→ DATA

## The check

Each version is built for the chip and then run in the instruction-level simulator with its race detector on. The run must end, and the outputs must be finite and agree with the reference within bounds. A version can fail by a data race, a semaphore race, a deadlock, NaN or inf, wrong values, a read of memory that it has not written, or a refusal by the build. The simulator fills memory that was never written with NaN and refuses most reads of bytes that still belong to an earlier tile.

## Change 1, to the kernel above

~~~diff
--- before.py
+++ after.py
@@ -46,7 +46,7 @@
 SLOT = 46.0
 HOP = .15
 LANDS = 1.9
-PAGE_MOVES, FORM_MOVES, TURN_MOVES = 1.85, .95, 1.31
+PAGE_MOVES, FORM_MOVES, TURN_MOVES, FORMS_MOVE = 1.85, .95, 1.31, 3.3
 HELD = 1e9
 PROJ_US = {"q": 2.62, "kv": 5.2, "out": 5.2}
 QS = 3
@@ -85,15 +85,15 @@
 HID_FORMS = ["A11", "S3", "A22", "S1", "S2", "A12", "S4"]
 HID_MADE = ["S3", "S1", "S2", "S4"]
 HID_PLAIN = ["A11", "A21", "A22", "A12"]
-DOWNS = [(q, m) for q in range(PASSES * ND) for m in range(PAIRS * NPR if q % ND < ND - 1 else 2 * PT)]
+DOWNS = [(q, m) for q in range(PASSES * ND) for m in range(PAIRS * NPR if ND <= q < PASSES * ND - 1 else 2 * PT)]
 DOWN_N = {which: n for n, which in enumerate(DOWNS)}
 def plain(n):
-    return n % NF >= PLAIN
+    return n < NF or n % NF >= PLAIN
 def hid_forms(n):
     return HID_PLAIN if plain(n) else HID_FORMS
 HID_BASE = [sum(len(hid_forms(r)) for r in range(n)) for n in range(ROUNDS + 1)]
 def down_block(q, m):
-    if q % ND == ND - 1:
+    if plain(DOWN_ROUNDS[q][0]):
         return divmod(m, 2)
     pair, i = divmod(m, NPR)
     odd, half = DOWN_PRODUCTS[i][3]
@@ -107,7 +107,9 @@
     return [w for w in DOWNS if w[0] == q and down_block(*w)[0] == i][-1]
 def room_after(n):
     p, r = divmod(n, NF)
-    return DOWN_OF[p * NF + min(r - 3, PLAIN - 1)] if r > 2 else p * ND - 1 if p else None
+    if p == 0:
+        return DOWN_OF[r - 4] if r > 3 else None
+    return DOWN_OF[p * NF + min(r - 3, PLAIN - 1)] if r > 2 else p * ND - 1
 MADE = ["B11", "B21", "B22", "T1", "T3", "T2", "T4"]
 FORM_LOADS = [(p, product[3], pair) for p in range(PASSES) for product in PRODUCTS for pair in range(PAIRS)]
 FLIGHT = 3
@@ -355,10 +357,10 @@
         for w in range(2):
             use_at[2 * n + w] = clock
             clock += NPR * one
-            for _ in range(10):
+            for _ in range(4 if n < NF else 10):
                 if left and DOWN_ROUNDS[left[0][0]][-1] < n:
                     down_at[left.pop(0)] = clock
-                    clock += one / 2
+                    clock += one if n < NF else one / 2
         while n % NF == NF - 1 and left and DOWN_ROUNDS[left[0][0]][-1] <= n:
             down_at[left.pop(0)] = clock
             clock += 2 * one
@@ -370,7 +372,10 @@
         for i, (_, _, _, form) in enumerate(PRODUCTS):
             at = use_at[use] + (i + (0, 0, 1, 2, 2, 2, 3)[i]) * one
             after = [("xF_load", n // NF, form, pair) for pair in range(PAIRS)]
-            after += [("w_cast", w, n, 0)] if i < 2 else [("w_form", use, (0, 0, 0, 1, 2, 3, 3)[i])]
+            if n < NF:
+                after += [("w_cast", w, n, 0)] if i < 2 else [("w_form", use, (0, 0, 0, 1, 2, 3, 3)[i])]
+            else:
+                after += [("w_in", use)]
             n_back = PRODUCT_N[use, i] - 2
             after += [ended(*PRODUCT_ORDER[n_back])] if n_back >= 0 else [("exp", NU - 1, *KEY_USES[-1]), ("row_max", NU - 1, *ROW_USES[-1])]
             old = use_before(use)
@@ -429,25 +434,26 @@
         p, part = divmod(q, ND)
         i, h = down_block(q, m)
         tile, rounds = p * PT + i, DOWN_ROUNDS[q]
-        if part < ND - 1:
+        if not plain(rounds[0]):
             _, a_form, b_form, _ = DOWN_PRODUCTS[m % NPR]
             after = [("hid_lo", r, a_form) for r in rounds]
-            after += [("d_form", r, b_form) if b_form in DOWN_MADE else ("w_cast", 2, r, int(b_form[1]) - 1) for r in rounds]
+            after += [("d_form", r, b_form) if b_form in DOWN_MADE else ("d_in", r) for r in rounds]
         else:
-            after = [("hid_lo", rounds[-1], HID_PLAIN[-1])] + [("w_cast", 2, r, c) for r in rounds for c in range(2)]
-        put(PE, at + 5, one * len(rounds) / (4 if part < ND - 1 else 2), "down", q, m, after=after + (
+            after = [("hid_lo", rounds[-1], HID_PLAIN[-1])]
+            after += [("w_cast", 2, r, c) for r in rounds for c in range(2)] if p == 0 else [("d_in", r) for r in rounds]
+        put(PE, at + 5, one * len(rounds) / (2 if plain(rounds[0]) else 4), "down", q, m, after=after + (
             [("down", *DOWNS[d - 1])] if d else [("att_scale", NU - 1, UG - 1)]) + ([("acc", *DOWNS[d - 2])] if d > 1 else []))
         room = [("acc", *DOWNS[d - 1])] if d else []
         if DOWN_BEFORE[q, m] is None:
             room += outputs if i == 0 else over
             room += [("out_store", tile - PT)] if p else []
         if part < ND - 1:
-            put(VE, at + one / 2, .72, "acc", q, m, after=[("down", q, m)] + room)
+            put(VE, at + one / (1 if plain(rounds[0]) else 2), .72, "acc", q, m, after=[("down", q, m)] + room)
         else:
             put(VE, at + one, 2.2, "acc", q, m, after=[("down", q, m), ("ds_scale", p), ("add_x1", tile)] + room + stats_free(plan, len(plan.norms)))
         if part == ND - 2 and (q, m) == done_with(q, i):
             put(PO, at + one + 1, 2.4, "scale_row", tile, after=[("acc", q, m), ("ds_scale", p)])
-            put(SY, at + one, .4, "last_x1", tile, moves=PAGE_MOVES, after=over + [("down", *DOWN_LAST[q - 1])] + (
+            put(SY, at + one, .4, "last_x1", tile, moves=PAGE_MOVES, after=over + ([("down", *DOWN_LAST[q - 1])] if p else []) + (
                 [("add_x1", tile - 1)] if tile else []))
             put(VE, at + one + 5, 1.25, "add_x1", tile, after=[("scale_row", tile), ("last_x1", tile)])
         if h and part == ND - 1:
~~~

→ ABOUT THIS TASK
Retype exactly the span of lines from the one with "1) for r in rounds]" through the one with "put(VE, at + one +"; include both ends and omit the rest of the material.

→ PROBLEM SOLUTION
-            after += [("d_form", r, b_form) if b_form in DOWN_MADE else ("w_cast", 2, r, int(b_form[1]) - 1) for r in rounds]
+            after += [("d_form", r, b_form) if b_form in DOWN_MADE else ("d_in", r) for r in rounds]
         else:
-            after = [("hid_lo", rounds[-1], HID_PLAIN[-1])] + [("w_cast", 2, r, c) for r in rounds for c in range(2)]
-        put(PE, at + 5, one * len(rounds) / (4 if part < ND - 1 else 2), "down", q, m, after=after + (
+            after = [("hid_lo", rounds[-1], HID_PLAIN[-1])]
+            after += [("w_cast", 2, r, c) for r in rounds for c in range(2)] if p == 0 else [("d_in", r) for r in rounds]
+        put(PE, at + 5, one * len(rounds) / (2 if plain(rounds[0]) else 4), "down", q, m, after=after + (
             [("down", *DOWNS[d - 1])] if d else [("att_scale", NU - 1, UG - 1)]) + ([("acc", *DOWNS[d - 2])] if d > 1 else []))
         room = [("acc", *DOWNS[d - 1])] if d else []
         if DOWN_BEFORE[q, m] is None:
             room += outputs if i == 0 else over
             room += [("out_store", tile - PT)] if p else []
         if part < ND - 1:
-            put(VE, at + one / 2, .72, "acc", q, m, after=[("down", q, m)] + room)
+            put(VE, at + one / (1 if plain(rounds[0]) else 2), .72, "acc", q, m, after=[("down", q, m)] + room)
         else:
             put(VE, at + one, 2.2, "acc", q, m, after=[("down", q, m), ("ds_scale", p), ("add_x1", tile)] + room + stats_free(plan, len(plan.norms)))
         if part == ND - 2 and (q, m) == done_with(q, i):
             put(PO, at + one + 1, 2.4, "scale_row", tile, after=[("acc", q, m), ("ds_scale", p)])
-            put(SY, at + one, .4, "last_x1", tile, moves=PAGE_MOVES, after=over + [("down", *DOWN_LAST[q - 1])] + (
+            put(SY, at + one, .4, "last_x1", tile, moves=PAGE_MOVES, after=over + ([("down", *DOWN_LAST[q - 1])] if p else []) + (
                 [("add_x1", tile - 1)] if tile else []))
             put(VE, at + one + 5, 1.25, "add_x1", tile, after=[("scale_row", tile), ("last_x1", tile)])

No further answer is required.